- **Task directions**: From the material below, work out how many lines contain "split" and answer with the number only.
---- Given information
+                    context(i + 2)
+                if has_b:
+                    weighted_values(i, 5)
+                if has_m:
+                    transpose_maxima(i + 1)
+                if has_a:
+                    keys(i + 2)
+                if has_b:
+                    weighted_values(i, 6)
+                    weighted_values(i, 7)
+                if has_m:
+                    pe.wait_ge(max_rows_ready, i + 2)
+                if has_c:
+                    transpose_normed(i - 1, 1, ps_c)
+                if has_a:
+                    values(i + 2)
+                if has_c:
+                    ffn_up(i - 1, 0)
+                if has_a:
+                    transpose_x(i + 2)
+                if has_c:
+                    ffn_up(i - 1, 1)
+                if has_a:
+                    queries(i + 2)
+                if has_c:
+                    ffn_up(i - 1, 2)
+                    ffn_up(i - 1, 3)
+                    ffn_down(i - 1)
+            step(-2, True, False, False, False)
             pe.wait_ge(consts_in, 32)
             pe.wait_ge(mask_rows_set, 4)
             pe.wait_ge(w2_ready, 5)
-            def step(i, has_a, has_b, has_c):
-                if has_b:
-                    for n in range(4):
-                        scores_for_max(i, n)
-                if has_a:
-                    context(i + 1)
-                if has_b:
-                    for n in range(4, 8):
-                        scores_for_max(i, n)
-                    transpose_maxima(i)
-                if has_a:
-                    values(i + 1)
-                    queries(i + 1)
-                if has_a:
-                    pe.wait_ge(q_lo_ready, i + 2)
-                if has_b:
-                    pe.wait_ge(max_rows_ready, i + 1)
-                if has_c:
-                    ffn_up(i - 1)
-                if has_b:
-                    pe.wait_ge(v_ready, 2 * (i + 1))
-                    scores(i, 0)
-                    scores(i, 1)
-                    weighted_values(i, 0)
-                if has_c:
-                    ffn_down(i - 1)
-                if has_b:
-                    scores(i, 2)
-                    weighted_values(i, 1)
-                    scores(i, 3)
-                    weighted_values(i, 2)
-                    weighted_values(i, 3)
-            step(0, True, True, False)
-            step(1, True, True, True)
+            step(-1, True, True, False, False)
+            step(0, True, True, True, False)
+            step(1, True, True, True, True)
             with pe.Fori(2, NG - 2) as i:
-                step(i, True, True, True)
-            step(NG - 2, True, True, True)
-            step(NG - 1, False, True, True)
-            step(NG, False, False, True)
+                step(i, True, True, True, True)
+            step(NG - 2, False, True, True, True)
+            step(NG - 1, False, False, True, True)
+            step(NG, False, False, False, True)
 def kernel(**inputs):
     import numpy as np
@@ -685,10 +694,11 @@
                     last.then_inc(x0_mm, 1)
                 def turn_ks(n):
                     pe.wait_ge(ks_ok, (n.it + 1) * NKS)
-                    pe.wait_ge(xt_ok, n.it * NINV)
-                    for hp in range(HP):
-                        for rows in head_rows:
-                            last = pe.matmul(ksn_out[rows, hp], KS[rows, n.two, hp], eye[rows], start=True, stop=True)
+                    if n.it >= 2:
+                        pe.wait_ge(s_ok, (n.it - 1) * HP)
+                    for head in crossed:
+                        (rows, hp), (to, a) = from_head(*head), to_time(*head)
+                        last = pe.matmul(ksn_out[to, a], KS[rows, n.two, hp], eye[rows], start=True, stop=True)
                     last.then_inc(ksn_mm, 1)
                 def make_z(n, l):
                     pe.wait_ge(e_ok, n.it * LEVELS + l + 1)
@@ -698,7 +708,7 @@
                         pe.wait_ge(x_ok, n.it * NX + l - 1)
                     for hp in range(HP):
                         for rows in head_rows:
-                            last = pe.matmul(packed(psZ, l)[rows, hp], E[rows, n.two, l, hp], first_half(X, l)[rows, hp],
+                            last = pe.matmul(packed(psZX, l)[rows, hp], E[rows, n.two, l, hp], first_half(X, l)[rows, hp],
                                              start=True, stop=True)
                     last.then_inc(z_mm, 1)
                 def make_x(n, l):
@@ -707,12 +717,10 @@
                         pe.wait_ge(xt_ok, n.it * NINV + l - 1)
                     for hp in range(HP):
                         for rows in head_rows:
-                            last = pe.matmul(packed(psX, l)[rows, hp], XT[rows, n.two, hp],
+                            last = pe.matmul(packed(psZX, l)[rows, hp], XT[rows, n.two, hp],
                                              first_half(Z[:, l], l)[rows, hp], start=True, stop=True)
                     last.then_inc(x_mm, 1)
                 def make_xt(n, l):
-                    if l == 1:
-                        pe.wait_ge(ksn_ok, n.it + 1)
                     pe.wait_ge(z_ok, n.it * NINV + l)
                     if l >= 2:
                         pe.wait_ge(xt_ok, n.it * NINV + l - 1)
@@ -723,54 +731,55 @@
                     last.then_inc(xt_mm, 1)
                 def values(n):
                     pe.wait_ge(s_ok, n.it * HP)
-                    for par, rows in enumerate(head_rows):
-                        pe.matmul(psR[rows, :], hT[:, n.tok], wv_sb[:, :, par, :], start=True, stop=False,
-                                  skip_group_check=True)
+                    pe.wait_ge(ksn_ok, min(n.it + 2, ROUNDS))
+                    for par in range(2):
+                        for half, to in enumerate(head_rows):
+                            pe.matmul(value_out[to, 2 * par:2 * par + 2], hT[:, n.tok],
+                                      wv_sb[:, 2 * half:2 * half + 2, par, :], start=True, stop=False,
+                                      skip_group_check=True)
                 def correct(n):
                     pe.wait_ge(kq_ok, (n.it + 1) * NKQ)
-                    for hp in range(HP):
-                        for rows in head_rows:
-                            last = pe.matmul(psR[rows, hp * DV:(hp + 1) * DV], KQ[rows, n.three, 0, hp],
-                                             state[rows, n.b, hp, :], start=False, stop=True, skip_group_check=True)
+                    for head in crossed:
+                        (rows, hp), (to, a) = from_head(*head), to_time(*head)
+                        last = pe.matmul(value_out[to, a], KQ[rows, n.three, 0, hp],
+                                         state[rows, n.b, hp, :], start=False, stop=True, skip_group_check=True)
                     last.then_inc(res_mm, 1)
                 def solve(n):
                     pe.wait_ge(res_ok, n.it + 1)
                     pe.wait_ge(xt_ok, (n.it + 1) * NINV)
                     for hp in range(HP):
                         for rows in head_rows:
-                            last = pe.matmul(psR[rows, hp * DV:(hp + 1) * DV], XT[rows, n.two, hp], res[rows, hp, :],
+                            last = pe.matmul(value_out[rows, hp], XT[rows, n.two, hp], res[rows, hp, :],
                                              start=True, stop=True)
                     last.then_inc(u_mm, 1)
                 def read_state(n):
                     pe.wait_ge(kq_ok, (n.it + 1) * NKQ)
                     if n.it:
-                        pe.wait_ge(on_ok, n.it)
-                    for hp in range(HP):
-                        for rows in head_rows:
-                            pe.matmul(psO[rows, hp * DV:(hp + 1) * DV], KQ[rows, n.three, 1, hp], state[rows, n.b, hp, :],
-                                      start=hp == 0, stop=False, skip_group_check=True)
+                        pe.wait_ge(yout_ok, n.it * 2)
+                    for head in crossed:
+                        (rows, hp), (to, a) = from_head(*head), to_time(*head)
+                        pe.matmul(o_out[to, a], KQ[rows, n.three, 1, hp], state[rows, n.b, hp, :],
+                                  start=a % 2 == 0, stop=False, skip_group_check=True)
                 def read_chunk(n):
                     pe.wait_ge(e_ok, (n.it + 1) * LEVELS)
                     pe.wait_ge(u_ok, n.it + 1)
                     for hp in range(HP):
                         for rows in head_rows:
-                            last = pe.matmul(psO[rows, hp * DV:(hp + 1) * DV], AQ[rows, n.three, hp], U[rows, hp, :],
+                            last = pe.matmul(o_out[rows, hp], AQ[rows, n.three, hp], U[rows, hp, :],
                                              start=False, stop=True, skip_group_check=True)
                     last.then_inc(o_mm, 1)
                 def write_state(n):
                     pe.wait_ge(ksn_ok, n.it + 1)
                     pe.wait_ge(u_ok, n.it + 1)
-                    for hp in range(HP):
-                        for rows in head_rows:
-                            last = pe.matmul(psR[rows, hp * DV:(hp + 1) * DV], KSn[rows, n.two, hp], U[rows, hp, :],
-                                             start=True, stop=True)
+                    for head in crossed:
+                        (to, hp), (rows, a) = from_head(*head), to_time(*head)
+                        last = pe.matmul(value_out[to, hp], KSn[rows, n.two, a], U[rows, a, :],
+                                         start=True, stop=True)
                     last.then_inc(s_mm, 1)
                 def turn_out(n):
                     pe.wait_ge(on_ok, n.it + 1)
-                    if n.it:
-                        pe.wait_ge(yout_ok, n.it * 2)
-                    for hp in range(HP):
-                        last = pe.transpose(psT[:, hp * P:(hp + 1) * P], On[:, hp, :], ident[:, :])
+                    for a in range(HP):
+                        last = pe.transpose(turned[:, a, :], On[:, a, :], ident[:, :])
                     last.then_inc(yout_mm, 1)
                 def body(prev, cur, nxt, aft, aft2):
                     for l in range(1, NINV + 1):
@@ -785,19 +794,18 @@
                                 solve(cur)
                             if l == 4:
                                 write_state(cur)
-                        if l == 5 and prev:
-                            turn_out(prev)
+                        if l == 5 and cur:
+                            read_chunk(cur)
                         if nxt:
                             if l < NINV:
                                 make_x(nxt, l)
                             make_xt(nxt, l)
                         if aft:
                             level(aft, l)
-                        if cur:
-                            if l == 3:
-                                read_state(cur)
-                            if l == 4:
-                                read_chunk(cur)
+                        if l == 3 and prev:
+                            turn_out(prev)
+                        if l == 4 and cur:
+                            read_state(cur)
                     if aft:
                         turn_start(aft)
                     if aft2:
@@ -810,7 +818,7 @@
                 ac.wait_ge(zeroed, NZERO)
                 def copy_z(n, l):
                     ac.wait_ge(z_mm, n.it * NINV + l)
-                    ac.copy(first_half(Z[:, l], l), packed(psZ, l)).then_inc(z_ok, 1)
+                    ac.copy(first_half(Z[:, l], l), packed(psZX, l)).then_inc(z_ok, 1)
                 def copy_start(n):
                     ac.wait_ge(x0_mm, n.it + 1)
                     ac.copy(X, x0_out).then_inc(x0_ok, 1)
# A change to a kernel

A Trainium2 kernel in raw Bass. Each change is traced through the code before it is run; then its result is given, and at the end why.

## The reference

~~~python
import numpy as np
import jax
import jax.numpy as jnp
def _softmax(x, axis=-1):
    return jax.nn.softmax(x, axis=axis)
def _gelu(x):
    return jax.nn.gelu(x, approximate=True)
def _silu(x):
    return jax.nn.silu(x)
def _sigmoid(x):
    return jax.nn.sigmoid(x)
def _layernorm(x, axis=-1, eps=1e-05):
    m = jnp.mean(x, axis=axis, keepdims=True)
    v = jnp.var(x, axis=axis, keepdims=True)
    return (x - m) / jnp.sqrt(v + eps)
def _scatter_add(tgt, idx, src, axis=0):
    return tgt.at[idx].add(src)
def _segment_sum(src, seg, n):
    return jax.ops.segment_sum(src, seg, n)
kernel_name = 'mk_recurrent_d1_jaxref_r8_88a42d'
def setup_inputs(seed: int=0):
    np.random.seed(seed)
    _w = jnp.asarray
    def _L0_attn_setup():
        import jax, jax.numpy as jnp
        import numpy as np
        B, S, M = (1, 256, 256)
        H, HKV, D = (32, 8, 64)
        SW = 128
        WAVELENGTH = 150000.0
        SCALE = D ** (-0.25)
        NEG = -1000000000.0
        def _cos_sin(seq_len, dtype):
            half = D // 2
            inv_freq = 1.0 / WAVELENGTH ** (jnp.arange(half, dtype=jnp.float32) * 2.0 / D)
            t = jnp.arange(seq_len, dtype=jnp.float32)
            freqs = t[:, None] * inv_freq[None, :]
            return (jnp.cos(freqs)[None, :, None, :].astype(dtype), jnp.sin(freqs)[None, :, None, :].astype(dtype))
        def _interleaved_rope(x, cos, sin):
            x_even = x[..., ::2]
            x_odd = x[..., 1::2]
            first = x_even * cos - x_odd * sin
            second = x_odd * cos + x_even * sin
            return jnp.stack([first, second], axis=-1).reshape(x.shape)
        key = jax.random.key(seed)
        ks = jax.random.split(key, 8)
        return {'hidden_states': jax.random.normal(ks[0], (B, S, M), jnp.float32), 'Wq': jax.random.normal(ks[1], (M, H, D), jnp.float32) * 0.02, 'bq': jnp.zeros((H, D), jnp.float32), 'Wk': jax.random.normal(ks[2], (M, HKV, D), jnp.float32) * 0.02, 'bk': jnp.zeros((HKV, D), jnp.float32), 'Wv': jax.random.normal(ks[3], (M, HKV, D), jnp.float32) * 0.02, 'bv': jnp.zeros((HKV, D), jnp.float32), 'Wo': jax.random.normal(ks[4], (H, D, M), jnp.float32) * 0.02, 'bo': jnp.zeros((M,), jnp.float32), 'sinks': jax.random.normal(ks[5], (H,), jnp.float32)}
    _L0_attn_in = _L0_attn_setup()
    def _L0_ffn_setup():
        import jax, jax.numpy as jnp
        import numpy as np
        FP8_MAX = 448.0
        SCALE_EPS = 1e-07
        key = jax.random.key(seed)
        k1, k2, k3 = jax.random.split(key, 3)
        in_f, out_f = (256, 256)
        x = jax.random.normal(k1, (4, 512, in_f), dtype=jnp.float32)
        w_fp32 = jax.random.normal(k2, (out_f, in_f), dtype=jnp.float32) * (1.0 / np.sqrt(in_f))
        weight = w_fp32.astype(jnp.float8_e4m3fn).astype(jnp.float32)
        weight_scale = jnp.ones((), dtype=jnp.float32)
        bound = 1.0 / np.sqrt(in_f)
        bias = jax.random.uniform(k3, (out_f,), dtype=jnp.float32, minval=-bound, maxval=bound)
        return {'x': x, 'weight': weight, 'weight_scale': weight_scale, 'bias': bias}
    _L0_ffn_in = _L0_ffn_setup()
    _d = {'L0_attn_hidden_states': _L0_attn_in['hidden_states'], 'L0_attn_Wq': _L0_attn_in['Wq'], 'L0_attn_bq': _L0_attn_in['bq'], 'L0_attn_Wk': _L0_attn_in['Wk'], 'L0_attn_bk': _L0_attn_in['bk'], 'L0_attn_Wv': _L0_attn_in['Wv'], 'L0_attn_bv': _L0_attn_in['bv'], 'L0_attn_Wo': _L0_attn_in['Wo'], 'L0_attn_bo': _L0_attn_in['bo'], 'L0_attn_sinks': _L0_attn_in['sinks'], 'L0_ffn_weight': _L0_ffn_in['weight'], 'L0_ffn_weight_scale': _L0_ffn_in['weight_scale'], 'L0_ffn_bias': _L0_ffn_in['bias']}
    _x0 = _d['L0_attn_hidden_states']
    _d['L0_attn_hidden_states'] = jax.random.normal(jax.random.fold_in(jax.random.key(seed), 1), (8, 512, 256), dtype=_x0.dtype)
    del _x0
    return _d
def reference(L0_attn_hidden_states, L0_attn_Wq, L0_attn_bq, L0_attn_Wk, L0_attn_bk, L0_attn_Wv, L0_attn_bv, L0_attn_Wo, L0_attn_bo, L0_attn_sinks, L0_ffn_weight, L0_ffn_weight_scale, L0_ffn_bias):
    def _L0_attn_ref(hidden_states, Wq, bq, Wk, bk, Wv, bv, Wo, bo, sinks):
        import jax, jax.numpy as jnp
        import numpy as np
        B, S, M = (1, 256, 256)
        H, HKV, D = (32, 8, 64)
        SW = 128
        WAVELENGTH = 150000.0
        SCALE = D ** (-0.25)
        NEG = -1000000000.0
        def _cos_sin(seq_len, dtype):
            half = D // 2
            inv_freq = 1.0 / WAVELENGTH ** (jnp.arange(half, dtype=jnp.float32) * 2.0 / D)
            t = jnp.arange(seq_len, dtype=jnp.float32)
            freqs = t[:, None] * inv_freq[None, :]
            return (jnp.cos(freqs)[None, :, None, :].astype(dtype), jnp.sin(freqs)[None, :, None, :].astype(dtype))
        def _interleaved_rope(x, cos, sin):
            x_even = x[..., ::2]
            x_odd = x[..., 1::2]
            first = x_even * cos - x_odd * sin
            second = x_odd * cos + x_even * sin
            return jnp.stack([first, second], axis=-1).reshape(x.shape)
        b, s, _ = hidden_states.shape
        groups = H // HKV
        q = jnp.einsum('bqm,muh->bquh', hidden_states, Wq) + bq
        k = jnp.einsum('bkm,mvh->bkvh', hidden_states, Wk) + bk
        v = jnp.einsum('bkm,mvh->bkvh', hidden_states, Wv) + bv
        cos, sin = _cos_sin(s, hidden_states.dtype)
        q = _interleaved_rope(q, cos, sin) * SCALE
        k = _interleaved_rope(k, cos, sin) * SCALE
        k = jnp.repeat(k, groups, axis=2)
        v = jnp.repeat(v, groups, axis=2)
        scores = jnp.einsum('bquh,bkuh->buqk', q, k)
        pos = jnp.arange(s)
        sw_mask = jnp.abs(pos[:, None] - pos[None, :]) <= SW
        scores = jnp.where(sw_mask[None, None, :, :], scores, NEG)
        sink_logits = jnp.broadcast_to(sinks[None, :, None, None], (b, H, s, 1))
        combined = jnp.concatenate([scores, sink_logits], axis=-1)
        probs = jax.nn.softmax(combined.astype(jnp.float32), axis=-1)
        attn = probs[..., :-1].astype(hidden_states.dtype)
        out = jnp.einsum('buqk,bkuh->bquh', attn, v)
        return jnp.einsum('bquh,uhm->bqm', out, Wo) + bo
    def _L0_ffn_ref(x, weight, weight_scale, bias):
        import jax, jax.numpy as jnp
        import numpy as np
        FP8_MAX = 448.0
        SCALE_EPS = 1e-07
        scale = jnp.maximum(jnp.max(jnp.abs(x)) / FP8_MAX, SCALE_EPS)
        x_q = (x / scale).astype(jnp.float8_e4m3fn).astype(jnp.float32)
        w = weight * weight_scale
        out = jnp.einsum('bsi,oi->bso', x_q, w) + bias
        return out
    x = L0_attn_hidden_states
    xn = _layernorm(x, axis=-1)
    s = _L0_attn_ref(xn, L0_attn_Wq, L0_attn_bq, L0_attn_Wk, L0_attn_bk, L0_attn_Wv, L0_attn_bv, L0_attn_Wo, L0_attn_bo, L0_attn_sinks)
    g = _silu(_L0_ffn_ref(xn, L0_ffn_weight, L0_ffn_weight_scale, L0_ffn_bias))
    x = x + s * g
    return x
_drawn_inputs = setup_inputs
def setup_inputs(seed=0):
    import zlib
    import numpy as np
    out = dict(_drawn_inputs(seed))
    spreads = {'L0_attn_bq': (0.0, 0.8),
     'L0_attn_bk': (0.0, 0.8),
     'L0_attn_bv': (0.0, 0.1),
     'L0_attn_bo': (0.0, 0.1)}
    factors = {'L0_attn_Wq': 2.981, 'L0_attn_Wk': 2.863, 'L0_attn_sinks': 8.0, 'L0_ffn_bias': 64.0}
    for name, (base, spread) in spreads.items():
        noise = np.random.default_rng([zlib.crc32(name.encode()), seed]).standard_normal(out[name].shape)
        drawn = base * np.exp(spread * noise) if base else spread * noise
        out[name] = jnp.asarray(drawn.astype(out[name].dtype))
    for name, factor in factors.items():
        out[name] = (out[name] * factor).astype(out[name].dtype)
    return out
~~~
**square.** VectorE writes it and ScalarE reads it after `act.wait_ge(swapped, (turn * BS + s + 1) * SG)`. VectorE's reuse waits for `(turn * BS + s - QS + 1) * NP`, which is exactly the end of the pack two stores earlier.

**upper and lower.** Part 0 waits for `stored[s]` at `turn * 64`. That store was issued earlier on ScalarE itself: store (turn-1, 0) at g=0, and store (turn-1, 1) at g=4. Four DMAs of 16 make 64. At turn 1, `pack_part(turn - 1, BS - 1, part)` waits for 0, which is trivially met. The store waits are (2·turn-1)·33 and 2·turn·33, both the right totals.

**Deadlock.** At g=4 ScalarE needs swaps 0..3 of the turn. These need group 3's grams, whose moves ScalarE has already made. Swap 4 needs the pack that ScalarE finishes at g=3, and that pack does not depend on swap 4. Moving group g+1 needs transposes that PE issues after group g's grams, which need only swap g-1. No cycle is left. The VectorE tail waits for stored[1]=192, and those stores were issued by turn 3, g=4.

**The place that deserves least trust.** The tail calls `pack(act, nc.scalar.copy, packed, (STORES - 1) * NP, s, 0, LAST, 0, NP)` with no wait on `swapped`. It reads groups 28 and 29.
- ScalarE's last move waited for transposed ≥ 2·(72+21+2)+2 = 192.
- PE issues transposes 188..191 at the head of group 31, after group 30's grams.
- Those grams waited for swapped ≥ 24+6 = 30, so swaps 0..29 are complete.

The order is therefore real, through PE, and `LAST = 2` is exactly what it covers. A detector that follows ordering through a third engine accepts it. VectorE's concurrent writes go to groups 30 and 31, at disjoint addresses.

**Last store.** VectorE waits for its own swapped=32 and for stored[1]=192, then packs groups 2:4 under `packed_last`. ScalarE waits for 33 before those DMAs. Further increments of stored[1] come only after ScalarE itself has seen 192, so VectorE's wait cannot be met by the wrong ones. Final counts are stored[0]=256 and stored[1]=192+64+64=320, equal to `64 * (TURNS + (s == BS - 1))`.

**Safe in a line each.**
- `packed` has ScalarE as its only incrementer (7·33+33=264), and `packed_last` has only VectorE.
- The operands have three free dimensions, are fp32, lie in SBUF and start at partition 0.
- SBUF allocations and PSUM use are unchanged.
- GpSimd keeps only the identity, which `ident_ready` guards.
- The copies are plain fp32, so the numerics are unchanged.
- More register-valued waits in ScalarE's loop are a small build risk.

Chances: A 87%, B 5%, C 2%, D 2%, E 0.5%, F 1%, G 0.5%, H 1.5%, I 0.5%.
--------
- **Answer**: 2